Harnessing the power of machine learning in stroke prediction

Xueting (Mimi) Ding is a PhD candidate in public health whose research focuses on advanced statistical and machine learning techniques in medical data analysis

Breaking New Ground in Healthcare Analytics 

As a public health researcher focusing on stroke and related outcomes, I’ve always been fascinated by the complexity of medical data, e.g. extensive information about health conditions, symptoms, and treatments across various settings. What often struck me was how traditional analysis methods struggle to effectively handle this wealth of information, especially when examining different types of disease risk factors and dealing with numerous subcategories of disease risk factors. I noticed that these methods oversimplified the detailed patient histories into basic binary indicators, which missed crucial patterns for disease outcome predictions, for example, stroke recurrence. 

From Challenge to Innovation  

This limitation became more apparent as I worked with electronic health records from healthcare organizations across the United States. To document diagnoses, healthcare providers used standardized ICD codes to capture the detailed aspects of medical conditions. For example, hypertension alone has multiple ICD-10 codes representing different types and stages of the condition, and each code has its own distinct implications for patient care. The same complexity exists for other conditions like diabetes and heart disease. However, our traditional data aggregation methods often reduce these rich medical records into simplified yes/no flags of broad disease categories like “hypertension: yes”. It potentially overlooks critical information about disease progression and severity. 

This gap between the rich data available and our limited ability to effectively use it motivated me and my colleagues to seek a better solution. I recently served as co-corresponding author on a study published in the Journal Discover Public Health. Under the guidance of Dr. Bernadette Boden-Albala, and with expertise from additional authors, Yang Meng and Liner Xiang, this study explored how innovative machine-learning techniques can revolutionize the way we process and analyze medical data.  

Our results showed that by adopting new data analysis techniques, we improved our ability to predict stroke recurrence. By combining our proposed data aggregation method with a random forest classifier, we achieved 84.2% accuracy in predicting whether a patient might experience another stroke within 30 days following the initial stroke diagnosis, and it significantly outperformed conventional methods. Beyond just accuracy, our proposed approach also demonstrated an excellent balance between sensitivity and specificity. 
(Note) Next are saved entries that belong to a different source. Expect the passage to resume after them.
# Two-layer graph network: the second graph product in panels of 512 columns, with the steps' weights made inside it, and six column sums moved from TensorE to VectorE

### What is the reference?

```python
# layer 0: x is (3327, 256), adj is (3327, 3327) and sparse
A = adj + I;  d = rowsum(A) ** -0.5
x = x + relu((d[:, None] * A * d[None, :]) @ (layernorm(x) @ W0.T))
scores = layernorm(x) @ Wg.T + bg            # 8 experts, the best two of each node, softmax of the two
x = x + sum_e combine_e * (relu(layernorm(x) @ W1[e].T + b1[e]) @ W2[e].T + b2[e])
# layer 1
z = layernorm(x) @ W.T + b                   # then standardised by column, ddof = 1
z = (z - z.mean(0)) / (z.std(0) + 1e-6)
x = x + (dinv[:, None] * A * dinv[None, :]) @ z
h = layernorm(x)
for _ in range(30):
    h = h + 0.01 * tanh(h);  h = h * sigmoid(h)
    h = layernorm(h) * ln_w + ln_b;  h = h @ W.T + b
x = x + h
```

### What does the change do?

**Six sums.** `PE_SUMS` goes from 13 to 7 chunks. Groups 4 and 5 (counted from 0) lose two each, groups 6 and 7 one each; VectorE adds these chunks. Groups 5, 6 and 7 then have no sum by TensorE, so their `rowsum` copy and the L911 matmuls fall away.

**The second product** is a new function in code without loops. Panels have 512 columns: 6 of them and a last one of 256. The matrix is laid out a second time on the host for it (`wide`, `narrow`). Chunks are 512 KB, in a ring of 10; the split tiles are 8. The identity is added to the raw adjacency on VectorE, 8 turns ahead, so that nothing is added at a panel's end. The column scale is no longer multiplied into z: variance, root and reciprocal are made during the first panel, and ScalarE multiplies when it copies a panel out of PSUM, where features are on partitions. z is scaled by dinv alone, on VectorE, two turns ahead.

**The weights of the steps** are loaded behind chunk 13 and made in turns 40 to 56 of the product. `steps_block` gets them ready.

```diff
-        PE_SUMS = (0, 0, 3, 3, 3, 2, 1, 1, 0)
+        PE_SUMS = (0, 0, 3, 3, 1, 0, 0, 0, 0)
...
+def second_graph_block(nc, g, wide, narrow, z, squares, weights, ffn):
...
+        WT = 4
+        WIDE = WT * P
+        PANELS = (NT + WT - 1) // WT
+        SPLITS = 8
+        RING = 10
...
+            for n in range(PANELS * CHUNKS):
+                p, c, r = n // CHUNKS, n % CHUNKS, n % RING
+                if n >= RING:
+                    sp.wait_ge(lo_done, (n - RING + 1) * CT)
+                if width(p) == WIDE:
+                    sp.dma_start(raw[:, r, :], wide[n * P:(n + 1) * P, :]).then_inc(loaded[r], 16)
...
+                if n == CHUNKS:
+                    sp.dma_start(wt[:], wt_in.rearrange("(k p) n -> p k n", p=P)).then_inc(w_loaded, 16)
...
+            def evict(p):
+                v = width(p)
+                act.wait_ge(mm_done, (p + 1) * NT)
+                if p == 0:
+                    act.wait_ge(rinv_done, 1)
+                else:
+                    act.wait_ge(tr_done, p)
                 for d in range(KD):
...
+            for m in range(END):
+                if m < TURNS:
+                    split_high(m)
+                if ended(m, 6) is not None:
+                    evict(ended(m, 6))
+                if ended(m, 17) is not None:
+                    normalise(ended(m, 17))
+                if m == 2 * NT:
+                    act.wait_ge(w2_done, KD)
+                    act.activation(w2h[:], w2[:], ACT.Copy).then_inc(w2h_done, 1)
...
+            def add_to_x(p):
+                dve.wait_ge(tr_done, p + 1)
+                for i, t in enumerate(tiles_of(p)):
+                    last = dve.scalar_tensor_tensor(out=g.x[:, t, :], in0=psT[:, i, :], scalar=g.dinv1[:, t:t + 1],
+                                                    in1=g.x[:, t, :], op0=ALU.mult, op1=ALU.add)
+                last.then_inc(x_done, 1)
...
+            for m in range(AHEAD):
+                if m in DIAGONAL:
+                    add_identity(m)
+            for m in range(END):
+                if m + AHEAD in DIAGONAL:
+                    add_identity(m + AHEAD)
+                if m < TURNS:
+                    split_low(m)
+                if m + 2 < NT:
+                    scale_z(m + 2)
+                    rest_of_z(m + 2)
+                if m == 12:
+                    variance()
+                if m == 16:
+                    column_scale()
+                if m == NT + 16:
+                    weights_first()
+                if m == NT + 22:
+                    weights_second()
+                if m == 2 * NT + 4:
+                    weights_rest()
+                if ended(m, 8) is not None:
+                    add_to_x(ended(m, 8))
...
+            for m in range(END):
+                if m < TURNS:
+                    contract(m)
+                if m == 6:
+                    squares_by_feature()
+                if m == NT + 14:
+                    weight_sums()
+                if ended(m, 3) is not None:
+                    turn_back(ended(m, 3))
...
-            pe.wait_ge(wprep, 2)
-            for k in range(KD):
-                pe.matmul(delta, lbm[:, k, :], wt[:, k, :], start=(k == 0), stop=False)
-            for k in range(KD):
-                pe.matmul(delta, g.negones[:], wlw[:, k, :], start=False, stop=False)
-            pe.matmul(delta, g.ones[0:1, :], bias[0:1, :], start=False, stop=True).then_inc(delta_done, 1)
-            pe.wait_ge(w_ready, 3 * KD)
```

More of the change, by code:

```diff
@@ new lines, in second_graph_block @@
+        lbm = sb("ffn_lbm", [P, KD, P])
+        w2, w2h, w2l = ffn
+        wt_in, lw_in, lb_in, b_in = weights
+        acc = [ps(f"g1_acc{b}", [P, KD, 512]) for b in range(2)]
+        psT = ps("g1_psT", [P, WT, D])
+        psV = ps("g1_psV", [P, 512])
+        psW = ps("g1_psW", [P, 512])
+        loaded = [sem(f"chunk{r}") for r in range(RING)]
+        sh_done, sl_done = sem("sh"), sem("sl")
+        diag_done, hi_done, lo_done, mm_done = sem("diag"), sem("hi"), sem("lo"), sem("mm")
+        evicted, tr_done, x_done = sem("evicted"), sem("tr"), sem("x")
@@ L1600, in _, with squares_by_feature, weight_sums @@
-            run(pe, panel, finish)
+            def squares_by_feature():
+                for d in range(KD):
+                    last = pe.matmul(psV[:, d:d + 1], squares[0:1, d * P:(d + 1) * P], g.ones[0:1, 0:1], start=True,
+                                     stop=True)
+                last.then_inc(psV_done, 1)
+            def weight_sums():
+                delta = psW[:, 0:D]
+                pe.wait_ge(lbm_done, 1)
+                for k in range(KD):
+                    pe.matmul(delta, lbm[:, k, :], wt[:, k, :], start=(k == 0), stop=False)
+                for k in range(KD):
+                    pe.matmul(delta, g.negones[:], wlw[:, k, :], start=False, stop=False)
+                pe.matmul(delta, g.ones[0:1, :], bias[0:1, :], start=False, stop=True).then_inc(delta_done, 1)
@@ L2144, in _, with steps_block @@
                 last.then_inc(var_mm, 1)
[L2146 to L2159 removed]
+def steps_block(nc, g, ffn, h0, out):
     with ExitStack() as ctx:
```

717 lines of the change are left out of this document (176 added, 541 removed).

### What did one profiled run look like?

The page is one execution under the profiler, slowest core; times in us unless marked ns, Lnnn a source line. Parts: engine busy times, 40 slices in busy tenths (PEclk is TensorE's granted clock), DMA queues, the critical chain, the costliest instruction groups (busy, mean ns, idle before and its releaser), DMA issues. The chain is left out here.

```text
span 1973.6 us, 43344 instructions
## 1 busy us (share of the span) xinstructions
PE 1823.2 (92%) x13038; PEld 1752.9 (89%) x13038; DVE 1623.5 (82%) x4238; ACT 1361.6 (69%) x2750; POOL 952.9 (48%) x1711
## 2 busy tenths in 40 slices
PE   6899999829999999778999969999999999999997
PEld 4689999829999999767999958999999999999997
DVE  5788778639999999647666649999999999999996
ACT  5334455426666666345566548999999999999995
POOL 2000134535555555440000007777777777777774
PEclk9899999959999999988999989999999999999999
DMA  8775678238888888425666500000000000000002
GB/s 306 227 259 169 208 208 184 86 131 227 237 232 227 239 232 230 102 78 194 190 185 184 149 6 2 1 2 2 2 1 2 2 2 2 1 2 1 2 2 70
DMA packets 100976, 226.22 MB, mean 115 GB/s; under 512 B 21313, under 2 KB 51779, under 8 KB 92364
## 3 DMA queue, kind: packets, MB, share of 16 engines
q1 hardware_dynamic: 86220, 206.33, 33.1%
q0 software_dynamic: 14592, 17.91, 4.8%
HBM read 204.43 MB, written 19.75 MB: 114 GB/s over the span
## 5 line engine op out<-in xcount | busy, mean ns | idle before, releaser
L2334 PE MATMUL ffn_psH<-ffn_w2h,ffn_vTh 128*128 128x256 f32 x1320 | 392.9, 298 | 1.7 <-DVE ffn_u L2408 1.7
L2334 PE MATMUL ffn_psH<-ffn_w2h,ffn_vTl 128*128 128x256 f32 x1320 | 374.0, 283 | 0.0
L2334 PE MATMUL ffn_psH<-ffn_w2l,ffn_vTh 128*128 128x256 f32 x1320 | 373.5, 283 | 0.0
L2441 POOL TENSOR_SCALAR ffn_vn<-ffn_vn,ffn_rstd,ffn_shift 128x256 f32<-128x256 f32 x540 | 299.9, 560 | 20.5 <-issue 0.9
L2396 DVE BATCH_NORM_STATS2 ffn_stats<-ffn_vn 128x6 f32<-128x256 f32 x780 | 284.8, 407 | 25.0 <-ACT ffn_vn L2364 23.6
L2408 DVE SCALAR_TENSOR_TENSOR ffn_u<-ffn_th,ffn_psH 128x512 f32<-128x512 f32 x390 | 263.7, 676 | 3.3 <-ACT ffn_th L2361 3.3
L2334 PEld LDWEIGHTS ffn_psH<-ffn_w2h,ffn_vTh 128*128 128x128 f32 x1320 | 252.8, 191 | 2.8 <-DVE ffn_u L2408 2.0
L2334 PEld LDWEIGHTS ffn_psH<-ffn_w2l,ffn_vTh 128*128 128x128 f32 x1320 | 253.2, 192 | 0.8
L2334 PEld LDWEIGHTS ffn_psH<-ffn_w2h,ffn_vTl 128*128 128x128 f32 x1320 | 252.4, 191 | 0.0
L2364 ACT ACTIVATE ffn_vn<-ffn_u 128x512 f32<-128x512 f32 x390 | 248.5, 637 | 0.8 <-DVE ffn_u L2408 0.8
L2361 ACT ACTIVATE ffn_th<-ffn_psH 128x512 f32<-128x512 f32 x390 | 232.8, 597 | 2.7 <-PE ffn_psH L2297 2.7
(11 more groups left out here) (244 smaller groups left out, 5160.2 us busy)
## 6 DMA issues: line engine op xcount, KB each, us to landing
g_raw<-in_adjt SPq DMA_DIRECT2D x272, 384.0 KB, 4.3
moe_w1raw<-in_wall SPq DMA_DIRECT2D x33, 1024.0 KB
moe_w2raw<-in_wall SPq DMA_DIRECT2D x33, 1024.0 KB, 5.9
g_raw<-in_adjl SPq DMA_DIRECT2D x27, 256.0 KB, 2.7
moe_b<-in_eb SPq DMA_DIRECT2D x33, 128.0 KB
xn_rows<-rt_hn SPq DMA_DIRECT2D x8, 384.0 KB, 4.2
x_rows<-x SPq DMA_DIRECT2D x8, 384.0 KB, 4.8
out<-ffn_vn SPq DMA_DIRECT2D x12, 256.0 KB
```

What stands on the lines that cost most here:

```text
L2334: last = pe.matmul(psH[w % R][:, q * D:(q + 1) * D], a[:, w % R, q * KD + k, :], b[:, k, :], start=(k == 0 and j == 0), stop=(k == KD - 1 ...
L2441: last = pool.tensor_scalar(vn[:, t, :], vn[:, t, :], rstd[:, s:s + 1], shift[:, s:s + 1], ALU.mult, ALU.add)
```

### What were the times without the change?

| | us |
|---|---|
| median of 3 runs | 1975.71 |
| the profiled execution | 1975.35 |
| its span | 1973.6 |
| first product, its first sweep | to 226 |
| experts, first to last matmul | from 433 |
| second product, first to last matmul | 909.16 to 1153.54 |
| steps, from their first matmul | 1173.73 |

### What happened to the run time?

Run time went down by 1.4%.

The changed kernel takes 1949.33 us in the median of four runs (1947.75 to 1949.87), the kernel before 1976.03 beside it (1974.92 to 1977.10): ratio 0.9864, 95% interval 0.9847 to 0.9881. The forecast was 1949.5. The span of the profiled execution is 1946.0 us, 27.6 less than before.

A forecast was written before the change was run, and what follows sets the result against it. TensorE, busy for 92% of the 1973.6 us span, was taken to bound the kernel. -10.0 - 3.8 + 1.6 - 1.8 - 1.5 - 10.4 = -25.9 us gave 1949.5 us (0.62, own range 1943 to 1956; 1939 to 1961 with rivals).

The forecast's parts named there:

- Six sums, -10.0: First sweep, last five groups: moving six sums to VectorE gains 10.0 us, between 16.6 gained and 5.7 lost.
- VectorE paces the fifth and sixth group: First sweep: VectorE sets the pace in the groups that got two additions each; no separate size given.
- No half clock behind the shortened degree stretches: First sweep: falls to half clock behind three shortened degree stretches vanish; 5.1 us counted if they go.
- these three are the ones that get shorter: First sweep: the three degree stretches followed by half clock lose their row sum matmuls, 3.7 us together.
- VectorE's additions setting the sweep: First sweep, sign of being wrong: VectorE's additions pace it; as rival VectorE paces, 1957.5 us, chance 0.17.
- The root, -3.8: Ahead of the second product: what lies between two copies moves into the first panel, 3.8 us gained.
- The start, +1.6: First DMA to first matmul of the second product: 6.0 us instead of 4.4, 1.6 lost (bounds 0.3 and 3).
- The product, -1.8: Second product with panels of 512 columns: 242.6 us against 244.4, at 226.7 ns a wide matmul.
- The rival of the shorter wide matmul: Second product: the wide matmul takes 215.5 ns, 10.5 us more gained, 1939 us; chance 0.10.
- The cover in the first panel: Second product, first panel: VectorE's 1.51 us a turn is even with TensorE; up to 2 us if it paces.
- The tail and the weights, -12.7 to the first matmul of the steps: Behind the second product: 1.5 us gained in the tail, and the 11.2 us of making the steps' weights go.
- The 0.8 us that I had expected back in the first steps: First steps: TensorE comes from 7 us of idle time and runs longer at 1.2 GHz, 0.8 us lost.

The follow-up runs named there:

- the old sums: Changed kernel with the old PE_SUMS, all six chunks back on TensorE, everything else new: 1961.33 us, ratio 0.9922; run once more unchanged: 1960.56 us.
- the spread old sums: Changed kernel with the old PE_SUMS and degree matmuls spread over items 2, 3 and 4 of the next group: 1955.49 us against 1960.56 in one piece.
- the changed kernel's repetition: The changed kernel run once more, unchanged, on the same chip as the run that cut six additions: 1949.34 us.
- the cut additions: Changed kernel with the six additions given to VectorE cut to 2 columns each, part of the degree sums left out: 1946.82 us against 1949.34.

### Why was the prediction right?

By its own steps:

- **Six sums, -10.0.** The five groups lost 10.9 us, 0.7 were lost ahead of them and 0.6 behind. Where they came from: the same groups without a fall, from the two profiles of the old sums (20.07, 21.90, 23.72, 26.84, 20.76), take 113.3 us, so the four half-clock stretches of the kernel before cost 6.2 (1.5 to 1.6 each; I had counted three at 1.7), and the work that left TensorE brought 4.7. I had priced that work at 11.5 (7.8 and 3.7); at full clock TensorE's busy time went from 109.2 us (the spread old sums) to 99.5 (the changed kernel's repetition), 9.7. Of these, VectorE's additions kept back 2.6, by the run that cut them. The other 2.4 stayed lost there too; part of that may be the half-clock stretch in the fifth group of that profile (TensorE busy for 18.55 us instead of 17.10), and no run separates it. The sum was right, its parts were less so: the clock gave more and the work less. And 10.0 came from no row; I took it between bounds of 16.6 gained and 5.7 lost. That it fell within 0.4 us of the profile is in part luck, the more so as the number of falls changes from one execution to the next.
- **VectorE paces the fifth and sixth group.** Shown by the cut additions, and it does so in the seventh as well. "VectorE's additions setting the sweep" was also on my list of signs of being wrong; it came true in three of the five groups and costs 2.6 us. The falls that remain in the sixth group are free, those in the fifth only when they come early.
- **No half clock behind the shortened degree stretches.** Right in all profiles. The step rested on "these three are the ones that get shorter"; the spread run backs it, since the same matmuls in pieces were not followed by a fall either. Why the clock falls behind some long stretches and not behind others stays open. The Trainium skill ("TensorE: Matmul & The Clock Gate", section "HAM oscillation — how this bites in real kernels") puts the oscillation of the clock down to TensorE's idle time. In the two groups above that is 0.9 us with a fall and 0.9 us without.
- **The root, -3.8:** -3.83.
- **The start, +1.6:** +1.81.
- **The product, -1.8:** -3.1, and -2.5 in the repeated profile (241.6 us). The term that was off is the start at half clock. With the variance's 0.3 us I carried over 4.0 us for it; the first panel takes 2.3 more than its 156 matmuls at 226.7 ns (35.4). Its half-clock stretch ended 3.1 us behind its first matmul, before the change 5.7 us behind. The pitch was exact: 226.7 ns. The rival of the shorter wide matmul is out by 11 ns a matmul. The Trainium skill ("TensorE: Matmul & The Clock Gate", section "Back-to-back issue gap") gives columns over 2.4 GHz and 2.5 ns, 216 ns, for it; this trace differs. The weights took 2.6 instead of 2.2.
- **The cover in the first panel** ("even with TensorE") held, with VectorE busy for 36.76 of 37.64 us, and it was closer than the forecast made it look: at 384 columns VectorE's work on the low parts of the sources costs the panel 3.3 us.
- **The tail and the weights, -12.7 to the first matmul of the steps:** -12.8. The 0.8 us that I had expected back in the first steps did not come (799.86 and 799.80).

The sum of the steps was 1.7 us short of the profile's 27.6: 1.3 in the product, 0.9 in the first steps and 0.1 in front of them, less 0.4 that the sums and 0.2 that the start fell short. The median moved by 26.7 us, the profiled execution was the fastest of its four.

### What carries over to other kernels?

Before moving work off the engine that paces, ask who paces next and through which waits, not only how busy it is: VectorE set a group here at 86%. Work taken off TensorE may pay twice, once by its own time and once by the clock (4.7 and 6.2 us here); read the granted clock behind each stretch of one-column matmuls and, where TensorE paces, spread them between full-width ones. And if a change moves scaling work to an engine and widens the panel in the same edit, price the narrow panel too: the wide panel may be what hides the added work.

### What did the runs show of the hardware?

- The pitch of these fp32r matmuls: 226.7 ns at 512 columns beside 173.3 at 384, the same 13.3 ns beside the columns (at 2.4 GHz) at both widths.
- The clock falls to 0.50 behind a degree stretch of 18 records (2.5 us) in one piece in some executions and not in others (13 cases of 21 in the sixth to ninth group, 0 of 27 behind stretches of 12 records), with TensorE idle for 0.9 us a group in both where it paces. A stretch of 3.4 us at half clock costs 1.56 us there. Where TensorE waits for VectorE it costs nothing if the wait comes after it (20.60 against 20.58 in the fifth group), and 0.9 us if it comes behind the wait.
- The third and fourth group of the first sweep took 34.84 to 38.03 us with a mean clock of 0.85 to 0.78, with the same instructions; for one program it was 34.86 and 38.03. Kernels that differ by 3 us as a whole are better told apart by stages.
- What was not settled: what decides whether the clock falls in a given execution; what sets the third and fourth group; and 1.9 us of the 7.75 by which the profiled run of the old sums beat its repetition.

Over the course of this study, I concluded that the way we process health information directly affects our ability to predict health outcomes. Beyond just organizing information, advanced aggregation methods have the potential to better reveal hidden patterns in patient histories, capture condition severity, and account for complex interactions among risk factors. This is particularly critical in cardiovascular health research, where multiple comorbidities interact in intricate ways to influence stroke risks among diverse populations.   

Looking to the Future 

Working on this project opened new directions for me in public health research. The success of machine learning in handling complex medical data has inspired me to realize that emerging analytical techniques could revolutionize how we approach disease prediction and prevention. I am more convinced that we need to be proactive in exploring innovative approaches for public health challenges as better prediction tools are not just technical achievements. They represent real opportunities to improve patient care, especially for communities with less access to advanced healthcare.  

The success of machine learning in handling complex medical data has inspired me to think bigger about my own research goals. I aspire to push the boundaries of what’s possible with health data analysis. Beyond improving prediction models, I want to develop stroke prevention strategies that work effectively for people from all backgrounds and communities. This means creating analytical tools that can account for the complex ways that health disparities, access to care, and social determinants of health interact with medical conditions. My research will continue to focus on leveraging advanced health data analytical techniques to understand these relationships better, ultimately working toward more equitable health outcomes.  

 Acknowledgments 

We express our sincere gratitude to the late, Dr. Bruce Albala, for his valuable insights and contributions to our research question and analysis design. We also deeply appreciate Dr. Annie Qu for her substantial constructive feedback on the initial draft of this manuscript. Their expertise and guidance were instrumental in shaping this study.